▶ [Records from a collection]:
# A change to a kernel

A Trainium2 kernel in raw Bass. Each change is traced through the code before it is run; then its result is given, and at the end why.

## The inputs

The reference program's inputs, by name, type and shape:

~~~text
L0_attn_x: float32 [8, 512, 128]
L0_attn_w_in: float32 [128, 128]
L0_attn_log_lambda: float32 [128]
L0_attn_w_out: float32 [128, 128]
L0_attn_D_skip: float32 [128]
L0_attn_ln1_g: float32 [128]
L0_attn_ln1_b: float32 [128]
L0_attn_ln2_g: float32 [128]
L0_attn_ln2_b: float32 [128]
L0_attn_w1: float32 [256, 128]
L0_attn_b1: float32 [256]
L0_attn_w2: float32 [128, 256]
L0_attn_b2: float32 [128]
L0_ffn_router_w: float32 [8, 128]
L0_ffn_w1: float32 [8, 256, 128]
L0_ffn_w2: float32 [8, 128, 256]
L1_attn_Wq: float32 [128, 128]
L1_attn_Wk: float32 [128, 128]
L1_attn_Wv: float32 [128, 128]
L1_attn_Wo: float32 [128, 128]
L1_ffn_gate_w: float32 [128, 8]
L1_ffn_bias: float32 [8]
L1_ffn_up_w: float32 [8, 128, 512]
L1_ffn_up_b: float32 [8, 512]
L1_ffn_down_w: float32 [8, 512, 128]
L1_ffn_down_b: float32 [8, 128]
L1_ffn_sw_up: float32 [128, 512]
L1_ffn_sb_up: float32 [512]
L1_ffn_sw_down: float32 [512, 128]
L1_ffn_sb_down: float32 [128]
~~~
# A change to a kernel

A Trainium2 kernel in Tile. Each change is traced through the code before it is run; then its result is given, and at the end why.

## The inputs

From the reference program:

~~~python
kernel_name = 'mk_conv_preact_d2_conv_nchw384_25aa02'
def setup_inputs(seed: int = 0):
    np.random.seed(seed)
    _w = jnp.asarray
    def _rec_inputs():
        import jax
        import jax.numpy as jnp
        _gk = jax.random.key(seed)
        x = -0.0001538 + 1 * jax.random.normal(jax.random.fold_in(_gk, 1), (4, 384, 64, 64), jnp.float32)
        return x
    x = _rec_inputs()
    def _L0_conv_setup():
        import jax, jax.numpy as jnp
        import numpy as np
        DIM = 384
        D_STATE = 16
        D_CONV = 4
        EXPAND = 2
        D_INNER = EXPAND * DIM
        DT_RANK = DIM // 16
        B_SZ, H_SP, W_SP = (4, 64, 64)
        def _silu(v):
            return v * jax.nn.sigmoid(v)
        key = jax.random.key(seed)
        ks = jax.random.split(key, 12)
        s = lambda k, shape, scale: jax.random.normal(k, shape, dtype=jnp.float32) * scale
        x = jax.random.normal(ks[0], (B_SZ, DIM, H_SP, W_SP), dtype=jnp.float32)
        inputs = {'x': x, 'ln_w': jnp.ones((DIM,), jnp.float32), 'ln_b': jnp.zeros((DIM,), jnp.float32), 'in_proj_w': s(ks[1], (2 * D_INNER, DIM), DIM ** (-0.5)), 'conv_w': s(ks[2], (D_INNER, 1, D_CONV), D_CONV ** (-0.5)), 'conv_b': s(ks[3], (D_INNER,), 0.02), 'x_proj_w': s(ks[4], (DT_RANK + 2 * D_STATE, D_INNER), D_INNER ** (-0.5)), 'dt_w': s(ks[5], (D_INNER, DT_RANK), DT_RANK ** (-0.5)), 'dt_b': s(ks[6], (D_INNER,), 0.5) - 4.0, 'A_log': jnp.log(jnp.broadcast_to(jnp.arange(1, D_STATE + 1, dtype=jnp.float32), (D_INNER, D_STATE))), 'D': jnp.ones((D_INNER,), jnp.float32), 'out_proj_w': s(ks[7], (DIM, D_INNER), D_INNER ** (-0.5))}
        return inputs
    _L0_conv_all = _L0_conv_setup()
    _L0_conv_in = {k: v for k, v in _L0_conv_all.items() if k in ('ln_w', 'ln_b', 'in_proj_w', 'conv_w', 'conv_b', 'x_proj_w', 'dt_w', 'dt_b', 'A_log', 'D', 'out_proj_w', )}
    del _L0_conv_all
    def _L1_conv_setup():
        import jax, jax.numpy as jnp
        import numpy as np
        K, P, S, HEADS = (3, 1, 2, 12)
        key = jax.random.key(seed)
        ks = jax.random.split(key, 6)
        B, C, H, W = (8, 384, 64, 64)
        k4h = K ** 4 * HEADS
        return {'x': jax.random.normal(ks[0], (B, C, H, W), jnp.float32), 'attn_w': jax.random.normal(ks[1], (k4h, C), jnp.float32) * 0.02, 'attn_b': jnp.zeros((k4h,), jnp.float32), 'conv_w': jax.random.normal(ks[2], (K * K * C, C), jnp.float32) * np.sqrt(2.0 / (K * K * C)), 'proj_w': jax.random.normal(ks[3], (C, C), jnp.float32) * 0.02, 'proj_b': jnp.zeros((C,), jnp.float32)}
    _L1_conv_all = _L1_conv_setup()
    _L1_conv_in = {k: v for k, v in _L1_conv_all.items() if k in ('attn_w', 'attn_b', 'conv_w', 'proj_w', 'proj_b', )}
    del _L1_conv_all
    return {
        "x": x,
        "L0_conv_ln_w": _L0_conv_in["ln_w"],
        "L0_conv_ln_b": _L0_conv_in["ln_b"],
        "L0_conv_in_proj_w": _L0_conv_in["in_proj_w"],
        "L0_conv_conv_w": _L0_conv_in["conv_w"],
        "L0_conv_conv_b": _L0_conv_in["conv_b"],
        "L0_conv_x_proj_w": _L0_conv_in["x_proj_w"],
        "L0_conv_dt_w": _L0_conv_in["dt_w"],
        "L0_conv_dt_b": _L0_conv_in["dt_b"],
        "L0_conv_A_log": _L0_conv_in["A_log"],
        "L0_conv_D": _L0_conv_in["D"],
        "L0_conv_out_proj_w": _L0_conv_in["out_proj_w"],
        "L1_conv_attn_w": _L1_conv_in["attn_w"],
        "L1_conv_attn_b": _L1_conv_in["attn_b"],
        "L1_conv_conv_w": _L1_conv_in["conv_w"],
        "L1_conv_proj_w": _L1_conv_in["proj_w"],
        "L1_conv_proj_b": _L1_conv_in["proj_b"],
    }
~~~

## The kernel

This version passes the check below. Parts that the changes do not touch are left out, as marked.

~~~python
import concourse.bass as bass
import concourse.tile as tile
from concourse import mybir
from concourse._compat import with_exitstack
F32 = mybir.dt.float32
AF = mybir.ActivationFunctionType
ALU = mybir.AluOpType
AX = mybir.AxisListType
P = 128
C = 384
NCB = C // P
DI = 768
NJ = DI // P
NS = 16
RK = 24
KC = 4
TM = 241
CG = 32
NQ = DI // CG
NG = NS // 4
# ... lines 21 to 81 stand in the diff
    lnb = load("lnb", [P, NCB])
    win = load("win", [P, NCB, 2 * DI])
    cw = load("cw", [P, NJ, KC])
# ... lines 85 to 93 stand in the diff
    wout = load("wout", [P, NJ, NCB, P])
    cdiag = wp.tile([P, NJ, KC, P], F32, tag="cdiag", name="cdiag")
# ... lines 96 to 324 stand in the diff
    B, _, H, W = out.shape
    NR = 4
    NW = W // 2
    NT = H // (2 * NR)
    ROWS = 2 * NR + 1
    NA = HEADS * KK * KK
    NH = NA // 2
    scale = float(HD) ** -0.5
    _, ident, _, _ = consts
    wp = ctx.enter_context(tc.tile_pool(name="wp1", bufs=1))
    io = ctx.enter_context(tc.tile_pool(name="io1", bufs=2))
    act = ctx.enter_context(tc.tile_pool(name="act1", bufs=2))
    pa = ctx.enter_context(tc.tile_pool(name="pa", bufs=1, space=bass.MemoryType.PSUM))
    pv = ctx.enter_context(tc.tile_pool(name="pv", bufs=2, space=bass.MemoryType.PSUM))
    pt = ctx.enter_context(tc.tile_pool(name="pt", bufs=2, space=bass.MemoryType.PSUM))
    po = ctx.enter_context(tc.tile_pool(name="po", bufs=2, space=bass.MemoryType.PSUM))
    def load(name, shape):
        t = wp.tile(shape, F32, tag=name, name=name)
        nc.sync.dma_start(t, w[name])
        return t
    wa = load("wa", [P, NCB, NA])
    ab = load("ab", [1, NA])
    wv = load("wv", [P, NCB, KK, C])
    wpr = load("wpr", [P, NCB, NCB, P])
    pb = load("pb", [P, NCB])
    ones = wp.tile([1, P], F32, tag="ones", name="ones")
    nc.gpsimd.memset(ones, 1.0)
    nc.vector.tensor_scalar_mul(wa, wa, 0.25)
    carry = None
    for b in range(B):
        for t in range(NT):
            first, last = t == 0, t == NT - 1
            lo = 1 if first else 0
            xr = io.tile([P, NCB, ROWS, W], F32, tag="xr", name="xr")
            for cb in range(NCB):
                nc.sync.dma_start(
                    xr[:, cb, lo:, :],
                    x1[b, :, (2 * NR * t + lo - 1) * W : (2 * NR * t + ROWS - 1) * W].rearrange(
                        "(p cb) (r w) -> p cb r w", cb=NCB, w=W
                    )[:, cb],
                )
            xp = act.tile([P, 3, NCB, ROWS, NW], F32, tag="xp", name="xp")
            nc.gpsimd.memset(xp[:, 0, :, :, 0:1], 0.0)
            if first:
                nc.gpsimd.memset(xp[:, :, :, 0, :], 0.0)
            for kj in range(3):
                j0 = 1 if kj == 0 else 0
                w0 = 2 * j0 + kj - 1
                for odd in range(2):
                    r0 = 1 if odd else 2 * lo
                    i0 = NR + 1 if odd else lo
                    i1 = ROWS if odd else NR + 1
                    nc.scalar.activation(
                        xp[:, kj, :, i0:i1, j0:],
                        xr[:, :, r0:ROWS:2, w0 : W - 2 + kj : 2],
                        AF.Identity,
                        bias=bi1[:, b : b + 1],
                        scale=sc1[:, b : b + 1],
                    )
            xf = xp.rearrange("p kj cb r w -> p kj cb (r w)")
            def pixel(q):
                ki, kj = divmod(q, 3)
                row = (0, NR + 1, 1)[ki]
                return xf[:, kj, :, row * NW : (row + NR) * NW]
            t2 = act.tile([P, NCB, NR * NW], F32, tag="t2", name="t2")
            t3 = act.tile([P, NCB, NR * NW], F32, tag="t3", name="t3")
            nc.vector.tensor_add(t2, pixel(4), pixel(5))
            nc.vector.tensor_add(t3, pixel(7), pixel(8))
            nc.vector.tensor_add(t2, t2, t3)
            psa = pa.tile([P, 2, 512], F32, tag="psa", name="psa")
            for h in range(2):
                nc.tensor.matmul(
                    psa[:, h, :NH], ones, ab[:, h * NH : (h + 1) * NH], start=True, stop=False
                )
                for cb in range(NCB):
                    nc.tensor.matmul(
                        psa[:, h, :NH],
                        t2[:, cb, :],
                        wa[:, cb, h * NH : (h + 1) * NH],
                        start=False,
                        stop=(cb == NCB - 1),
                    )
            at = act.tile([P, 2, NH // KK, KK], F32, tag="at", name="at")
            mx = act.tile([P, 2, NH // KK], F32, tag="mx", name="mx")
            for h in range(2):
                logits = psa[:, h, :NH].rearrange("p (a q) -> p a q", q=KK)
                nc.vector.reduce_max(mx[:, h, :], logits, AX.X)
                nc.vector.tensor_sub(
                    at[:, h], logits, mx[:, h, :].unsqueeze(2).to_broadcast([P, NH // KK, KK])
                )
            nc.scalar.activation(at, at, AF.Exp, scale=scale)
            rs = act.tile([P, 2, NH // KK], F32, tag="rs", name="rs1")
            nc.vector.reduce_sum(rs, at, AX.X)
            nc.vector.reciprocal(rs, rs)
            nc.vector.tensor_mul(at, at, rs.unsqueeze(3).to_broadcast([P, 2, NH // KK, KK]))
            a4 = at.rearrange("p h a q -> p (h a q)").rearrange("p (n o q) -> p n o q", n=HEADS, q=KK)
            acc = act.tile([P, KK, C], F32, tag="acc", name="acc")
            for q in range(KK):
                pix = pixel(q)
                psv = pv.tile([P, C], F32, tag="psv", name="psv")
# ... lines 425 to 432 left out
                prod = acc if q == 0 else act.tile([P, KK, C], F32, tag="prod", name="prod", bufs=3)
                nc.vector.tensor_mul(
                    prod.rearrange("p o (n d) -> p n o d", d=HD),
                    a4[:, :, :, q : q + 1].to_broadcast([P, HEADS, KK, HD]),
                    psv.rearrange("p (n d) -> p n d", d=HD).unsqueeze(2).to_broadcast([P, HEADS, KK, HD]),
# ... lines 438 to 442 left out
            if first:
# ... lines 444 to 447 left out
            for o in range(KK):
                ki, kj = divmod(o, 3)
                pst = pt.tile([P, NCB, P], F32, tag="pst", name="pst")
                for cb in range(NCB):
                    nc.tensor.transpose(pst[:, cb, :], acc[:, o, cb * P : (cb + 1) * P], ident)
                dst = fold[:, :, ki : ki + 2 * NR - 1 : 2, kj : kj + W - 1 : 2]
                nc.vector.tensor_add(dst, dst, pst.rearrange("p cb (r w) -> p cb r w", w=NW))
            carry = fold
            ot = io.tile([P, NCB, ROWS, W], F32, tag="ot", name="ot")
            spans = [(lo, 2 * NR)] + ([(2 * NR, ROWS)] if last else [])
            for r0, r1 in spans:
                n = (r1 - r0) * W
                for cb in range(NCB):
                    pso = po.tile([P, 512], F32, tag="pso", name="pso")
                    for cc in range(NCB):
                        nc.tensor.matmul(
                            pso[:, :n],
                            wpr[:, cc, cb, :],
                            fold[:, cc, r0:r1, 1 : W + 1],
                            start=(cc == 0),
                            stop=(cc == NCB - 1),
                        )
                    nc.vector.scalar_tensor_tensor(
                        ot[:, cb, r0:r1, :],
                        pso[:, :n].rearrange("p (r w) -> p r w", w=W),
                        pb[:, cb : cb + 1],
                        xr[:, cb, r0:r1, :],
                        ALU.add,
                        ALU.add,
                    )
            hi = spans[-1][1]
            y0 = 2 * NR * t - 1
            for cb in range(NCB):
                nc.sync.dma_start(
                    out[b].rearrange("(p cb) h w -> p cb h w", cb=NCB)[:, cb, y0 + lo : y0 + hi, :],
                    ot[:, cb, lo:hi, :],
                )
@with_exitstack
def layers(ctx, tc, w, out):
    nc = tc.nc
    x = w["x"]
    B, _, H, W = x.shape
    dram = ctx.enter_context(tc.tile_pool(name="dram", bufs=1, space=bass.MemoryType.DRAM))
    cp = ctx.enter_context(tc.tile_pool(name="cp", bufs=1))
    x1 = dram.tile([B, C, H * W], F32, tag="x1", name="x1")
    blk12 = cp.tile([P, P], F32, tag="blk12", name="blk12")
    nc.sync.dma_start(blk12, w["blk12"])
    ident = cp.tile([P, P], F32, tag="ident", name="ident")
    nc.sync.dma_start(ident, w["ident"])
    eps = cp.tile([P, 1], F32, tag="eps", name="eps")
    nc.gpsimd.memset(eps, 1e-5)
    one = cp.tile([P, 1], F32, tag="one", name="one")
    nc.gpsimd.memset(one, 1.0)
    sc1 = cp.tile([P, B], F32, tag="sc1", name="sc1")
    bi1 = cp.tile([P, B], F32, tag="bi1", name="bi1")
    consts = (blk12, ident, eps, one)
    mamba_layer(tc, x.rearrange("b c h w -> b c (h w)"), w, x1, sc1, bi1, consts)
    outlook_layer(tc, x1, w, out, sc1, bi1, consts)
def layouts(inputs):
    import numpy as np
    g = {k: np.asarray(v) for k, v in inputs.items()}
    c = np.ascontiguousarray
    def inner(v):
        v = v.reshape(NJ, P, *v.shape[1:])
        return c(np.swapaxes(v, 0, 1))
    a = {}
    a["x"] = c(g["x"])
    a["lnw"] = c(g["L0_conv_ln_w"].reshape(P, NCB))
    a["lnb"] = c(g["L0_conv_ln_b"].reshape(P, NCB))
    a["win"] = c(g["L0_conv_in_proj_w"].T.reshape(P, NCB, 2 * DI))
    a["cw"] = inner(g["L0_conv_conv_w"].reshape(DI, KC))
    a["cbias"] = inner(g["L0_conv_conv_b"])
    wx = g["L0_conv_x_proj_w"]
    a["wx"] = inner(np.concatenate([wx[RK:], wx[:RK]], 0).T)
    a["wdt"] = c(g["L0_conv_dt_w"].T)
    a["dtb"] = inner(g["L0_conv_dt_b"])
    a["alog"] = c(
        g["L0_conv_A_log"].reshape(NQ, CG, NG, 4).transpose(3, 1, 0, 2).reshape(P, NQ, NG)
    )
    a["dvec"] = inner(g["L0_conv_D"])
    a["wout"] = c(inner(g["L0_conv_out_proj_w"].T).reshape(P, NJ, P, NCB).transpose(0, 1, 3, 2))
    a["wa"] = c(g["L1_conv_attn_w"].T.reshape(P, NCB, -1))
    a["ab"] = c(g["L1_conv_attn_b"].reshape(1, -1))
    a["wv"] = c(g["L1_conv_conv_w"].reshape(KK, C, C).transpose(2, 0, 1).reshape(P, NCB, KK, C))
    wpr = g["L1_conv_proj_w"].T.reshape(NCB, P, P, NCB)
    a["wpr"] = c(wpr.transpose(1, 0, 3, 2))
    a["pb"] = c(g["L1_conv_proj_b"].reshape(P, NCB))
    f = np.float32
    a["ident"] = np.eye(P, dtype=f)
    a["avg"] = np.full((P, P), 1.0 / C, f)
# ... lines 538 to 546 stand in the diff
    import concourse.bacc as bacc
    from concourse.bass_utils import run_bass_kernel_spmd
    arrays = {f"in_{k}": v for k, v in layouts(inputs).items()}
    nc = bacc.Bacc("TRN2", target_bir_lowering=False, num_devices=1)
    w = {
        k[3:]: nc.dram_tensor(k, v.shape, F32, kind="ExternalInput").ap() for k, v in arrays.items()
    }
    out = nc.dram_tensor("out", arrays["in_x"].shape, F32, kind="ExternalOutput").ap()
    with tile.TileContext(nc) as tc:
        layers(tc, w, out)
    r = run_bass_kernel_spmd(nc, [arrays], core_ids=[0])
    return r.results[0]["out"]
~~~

▶ [WHAT YOU HAVE TO DO]:
Which lines of the data include "stand"? Copy each of them.

▶ [OUTPUT FOR THIS EXERCISE]:
# ... lines 21 to 81 stand in the diff
# ... lines 85 to 93 stand in the diff
# ... lines 96 to 324 stand in the diff
# ... lines 538 to 546 stand in the diff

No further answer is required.